*GOAL OF THE EXERCISE*
Check every line of the records below for the string "full" and copy the ones that have it.

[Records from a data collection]
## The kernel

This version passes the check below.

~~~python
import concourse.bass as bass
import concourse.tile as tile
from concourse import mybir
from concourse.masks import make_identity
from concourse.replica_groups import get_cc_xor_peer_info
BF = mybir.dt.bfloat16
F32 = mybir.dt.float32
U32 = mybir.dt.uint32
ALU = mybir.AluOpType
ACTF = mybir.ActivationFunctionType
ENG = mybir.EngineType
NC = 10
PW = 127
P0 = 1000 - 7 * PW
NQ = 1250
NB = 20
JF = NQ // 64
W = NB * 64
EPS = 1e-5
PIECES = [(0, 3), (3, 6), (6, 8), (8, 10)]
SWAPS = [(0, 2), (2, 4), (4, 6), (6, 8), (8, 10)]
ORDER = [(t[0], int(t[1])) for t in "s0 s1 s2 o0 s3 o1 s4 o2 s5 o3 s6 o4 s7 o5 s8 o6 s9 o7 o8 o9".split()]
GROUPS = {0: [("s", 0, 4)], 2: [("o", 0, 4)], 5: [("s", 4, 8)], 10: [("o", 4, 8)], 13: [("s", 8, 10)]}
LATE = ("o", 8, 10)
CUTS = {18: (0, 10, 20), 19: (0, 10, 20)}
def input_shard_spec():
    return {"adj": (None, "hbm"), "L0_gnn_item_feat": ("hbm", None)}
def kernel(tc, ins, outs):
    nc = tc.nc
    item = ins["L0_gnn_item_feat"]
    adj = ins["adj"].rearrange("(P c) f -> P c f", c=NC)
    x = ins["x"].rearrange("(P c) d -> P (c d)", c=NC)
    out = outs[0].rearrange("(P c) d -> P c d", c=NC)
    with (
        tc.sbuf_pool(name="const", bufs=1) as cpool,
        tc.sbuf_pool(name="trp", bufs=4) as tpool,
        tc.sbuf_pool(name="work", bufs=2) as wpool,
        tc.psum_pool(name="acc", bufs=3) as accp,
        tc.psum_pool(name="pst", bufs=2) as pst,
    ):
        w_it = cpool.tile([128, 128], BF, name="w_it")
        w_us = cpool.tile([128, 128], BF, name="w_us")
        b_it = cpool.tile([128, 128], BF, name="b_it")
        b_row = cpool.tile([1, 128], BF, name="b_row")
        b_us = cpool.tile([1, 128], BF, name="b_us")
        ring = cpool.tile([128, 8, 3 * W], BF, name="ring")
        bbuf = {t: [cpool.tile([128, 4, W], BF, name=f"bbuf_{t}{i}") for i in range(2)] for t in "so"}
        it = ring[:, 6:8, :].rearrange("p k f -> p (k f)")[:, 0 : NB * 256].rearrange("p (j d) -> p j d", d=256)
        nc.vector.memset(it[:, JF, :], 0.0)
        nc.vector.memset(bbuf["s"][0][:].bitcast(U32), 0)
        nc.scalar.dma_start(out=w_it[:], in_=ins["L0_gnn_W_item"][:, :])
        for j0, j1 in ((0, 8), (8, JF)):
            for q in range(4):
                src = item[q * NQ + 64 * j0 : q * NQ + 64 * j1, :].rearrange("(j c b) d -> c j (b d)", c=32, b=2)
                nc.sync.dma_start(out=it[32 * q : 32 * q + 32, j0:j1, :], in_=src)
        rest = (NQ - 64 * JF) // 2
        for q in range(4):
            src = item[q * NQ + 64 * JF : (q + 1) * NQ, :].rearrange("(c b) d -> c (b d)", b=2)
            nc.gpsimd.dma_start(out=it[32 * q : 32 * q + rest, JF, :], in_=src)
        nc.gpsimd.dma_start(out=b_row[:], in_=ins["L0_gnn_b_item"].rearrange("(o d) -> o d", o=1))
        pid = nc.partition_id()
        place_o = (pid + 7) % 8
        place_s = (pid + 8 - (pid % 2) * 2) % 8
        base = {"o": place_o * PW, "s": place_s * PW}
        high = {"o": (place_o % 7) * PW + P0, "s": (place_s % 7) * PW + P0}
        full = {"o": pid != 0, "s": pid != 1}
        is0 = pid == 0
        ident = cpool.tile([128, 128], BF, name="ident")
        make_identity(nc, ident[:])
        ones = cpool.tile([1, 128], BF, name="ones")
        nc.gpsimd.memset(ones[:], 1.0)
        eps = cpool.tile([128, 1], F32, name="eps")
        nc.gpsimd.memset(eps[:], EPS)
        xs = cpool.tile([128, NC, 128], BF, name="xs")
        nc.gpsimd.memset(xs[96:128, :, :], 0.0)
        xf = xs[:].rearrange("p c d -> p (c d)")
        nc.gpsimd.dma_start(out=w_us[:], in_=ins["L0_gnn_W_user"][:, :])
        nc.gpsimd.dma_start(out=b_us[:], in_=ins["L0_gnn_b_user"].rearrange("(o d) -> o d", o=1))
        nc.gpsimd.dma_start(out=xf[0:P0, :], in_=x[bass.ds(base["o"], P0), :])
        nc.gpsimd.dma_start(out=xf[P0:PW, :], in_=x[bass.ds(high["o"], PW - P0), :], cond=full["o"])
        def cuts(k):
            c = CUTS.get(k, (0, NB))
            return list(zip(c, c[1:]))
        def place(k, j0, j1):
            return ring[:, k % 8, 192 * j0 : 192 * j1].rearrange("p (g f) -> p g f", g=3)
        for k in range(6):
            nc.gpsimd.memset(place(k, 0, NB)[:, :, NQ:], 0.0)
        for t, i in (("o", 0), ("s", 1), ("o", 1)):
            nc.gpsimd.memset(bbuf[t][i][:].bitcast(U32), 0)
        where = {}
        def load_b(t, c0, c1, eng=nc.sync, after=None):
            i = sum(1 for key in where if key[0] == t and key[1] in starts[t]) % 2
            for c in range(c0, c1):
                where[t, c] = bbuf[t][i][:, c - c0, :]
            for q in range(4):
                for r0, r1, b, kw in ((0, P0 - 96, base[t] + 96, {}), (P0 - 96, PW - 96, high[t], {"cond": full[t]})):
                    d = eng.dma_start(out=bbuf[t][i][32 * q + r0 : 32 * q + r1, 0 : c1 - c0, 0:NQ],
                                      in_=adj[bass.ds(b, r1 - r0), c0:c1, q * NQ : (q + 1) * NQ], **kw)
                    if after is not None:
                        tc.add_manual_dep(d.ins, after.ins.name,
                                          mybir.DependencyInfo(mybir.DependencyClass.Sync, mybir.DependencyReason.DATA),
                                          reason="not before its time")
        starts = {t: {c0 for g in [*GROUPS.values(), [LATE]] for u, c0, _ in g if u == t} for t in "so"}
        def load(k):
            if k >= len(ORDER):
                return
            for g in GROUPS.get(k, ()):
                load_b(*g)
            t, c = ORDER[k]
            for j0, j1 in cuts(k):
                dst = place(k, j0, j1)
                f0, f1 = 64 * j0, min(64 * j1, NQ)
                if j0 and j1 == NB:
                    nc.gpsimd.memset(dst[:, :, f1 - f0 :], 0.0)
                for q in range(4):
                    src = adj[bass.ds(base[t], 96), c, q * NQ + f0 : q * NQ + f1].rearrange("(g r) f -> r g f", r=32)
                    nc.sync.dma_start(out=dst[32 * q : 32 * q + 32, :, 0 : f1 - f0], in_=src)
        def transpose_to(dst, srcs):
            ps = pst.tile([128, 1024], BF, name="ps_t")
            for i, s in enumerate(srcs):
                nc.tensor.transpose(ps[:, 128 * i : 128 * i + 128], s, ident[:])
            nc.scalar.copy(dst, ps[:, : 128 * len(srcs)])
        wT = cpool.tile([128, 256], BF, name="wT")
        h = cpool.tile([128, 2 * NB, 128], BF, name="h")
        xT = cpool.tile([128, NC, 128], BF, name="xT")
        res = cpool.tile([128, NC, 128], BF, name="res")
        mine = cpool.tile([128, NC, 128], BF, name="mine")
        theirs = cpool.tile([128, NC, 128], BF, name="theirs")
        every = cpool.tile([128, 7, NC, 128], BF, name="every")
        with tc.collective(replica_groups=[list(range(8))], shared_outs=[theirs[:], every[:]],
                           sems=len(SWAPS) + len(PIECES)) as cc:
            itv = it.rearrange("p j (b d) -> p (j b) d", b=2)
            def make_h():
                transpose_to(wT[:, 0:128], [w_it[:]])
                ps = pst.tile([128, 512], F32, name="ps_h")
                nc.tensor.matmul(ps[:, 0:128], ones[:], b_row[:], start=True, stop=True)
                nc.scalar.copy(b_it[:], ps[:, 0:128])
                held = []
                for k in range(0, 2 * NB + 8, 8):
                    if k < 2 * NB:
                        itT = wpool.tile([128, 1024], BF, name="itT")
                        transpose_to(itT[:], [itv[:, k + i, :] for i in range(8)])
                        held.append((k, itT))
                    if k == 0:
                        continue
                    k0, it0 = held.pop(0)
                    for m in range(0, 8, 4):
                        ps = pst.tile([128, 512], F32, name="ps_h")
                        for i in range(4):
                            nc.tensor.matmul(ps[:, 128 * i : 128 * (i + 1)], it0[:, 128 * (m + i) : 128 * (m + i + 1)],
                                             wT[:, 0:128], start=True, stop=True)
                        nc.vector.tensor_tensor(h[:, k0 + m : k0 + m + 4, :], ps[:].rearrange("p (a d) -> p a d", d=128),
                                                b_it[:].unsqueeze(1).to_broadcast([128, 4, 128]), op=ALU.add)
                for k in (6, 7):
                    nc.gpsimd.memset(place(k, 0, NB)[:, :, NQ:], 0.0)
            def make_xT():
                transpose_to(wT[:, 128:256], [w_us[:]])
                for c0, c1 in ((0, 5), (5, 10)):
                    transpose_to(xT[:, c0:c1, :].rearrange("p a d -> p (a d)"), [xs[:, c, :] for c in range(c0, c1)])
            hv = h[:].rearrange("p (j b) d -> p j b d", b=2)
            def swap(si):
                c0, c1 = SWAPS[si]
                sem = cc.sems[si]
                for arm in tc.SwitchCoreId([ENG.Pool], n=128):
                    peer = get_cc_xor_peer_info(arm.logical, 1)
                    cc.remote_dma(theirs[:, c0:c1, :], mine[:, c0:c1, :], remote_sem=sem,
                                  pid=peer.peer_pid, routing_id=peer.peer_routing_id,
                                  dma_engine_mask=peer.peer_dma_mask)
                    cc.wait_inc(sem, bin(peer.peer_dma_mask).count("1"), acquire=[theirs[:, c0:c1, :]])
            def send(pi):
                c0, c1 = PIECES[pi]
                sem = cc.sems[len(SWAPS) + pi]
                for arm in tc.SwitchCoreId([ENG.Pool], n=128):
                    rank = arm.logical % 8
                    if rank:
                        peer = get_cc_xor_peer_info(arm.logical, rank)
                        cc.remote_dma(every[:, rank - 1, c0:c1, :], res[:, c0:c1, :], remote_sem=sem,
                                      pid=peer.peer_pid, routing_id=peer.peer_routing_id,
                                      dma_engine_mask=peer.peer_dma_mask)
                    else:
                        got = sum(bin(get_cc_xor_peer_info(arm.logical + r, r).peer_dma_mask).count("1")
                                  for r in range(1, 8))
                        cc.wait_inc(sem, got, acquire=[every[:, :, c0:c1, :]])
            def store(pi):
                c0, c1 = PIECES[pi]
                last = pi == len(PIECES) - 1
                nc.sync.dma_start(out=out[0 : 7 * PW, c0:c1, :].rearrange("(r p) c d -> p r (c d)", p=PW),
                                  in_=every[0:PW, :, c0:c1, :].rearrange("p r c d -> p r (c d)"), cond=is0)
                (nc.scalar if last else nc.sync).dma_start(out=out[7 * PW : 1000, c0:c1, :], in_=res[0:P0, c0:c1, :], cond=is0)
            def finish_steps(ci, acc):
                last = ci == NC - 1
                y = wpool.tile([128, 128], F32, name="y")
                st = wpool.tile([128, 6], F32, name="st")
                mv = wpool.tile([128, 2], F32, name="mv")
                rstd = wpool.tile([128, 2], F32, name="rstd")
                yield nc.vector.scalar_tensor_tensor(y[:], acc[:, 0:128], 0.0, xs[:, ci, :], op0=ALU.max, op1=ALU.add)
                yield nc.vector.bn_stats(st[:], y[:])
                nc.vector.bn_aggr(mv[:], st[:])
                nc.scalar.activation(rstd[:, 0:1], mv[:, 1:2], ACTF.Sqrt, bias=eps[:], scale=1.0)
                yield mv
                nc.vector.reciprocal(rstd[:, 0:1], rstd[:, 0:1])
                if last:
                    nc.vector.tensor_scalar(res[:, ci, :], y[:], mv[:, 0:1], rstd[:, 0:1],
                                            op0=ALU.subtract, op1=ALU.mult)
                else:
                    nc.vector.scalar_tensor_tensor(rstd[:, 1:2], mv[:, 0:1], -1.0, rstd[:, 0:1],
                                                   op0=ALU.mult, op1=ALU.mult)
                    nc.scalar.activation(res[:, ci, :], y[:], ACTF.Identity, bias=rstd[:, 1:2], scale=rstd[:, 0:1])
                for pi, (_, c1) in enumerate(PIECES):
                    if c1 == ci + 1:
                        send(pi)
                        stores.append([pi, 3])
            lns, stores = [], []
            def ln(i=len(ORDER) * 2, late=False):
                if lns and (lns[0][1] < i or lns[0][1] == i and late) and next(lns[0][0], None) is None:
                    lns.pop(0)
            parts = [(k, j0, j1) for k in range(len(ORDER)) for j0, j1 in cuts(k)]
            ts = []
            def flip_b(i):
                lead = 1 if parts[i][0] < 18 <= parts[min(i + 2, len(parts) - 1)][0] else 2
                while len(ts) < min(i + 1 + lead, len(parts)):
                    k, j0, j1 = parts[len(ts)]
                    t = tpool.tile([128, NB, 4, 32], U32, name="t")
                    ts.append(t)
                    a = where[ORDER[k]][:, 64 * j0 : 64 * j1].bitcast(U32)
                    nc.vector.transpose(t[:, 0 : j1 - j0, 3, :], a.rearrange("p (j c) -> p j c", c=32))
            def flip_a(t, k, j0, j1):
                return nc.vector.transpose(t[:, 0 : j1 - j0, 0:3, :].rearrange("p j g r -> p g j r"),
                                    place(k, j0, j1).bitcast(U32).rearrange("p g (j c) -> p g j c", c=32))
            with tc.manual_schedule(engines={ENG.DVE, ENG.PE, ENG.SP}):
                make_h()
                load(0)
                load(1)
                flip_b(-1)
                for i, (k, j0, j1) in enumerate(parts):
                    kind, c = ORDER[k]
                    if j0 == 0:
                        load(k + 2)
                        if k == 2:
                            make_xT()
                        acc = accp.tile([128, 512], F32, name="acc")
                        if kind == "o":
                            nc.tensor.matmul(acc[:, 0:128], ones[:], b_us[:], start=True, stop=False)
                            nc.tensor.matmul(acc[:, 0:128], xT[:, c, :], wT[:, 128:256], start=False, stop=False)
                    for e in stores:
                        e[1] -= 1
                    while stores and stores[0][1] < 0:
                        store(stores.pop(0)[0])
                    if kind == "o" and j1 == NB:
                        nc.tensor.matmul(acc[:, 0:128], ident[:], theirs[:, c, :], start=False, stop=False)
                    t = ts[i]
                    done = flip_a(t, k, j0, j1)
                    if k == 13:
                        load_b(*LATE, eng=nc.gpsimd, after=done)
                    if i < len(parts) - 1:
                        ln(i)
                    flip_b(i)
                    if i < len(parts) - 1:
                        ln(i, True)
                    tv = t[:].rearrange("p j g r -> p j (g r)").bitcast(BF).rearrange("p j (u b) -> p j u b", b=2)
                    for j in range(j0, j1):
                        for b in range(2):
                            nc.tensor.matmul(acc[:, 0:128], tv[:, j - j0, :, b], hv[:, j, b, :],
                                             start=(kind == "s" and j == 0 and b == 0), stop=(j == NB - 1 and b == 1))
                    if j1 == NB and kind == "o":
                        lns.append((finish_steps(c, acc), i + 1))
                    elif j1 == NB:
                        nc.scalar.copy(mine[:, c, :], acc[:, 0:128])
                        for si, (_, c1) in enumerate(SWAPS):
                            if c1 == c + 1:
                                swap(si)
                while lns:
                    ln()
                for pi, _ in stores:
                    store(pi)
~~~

*RESPONSE BOX*
        full = {"o": pid != 0, "s": pid != 1}
        nc.gpsimd.dma_start(out=xf[P0:PW, :], in_=x[bass.ds(high["o"], PW - P0), :], cond=full["o"])
                for r0, r1, b, kw in ((0, P0 - 96, base[t] + 96, {}), (P0 - 96, PW - 96, high[t], {"cond": full[t]})):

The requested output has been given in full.